Yee Lynn M, Grobman William A
Division of Maternal-Fetal Medicine, Department of Obstetrics and Gynecology, Northwestern University Feinberg School of Medicine, 250 E. Superior Street, #5-2191, Chicago, IL, 60611, USA.
BMC Med Educ. 2016 May 10;16:138. doi: 10.1186/s12909-016-0659-4.
Obstetrician cognitive and affective traits have been identified to have relationships with their patients' perinatal outcomes. The objective was to identify relationships between obstetrician demographic and practice characteristics and physician coping, self-efficacy, anxiety and ambiguity tolerance.
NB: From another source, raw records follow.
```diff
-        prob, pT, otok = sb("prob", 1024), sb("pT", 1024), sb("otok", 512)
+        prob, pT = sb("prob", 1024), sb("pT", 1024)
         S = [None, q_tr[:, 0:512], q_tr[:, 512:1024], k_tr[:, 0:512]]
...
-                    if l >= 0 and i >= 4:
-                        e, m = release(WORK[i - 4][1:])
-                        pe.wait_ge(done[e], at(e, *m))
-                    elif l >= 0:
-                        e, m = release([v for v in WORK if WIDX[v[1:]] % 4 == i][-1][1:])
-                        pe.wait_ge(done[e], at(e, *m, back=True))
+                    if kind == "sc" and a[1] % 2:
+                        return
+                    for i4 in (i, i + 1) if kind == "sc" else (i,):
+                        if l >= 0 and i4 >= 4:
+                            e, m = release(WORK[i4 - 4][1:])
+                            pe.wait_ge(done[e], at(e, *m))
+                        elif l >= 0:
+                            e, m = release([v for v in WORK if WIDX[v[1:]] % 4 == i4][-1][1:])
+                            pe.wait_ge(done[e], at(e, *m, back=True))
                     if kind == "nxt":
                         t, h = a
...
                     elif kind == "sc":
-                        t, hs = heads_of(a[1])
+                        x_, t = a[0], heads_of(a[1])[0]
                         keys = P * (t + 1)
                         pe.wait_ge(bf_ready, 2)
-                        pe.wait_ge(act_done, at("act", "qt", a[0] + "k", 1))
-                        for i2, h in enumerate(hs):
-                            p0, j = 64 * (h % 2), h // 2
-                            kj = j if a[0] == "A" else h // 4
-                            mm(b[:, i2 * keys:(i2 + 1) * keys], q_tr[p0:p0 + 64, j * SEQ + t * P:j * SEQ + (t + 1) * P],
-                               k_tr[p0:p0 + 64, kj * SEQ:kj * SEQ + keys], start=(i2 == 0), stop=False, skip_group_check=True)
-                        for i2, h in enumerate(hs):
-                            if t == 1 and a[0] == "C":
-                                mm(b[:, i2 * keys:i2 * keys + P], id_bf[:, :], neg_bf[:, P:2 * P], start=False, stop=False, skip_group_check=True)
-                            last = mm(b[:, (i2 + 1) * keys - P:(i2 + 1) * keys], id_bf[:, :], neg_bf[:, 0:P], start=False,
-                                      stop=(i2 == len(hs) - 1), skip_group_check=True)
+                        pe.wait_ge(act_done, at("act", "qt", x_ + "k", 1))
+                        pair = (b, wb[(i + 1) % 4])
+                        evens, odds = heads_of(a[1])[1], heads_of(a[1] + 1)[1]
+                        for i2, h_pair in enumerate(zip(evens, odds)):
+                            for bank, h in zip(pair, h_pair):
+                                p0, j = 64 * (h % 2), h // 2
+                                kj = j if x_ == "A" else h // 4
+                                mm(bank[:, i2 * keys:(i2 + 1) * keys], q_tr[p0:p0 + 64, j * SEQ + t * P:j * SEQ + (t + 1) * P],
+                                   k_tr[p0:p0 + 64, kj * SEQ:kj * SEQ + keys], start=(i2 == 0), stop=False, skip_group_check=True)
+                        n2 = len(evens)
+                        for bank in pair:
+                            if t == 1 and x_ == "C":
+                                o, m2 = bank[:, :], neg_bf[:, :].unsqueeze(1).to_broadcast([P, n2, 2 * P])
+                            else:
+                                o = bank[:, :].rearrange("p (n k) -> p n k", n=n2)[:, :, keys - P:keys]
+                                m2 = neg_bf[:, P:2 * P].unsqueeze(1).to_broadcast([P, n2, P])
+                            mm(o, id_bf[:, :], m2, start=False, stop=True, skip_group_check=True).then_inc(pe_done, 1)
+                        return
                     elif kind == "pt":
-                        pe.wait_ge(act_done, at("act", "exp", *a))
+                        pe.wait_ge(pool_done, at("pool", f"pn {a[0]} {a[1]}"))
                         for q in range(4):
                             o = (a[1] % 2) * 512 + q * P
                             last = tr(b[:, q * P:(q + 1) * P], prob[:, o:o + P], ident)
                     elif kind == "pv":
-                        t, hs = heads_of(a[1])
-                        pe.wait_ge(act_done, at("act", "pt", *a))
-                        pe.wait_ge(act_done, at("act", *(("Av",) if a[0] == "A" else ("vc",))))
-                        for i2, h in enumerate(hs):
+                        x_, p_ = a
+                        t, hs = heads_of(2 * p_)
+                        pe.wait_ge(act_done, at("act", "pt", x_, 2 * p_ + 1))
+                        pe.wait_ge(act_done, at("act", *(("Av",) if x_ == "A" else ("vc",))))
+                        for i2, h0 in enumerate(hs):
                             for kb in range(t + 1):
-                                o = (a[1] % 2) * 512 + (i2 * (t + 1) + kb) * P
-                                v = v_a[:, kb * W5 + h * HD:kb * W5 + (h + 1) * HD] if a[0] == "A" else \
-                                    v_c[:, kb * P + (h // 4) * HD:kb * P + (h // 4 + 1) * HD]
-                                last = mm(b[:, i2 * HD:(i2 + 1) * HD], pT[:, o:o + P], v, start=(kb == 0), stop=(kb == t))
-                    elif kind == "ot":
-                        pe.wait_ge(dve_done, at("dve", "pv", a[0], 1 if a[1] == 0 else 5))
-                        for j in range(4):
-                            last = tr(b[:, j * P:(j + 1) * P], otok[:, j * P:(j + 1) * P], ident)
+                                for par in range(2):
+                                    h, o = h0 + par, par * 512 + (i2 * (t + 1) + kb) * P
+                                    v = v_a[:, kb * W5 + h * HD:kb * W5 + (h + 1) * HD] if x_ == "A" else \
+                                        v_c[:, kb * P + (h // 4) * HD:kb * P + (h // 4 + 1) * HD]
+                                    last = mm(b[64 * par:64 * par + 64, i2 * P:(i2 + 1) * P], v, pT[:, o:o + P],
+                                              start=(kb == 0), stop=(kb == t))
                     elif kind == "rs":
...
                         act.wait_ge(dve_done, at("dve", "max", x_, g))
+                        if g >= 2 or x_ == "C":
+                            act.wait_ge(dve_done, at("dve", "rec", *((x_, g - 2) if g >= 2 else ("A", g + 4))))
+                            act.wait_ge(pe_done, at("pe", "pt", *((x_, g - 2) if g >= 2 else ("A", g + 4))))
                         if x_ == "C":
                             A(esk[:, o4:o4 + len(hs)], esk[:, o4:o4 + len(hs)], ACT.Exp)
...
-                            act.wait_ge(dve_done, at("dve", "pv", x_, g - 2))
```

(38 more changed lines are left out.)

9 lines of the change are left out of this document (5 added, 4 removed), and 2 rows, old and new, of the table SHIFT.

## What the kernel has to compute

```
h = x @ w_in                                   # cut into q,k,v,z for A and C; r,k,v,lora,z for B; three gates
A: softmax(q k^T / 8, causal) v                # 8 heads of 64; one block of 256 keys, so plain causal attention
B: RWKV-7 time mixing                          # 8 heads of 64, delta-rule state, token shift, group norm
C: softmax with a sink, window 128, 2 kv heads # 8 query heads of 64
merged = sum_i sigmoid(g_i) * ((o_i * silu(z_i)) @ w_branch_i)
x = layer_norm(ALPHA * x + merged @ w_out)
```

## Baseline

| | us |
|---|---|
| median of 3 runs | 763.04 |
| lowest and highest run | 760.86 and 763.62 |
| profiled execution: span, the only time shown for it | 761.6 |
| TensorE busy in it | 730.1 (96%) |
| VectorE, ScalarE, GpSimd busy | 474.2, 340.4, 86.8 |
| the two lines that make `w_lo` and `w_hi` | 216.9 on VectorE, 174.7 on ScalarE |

Obstetricians at a single institution were surveyed using 5 validated scales measuring coping skills, tolerance for ambiguity, cognitive engagement and trait anxiety. Demographics and practice characteristics were assessed. Chi-square tests, t-tests, ANOVA and linear regression were used to assess relationships between physician characteristics and cognitive traits.
Ninety-four physicians participated. Women expressed greater proactive coping than men (p = 0.03) on the Proactive Coping scale. Providers with greater delivery volume expressed lower engagement in cognitive efforts (p = 0.03) on the Need for Cognition scale. Maternal-fetal medicine physicians demonstrated greater ambiguity tolerance (p < 0.01) and cognitive engagement (p = 0.012) than general obstetricians. Differences by specialty persisted after adjustment for potentially confounding factors.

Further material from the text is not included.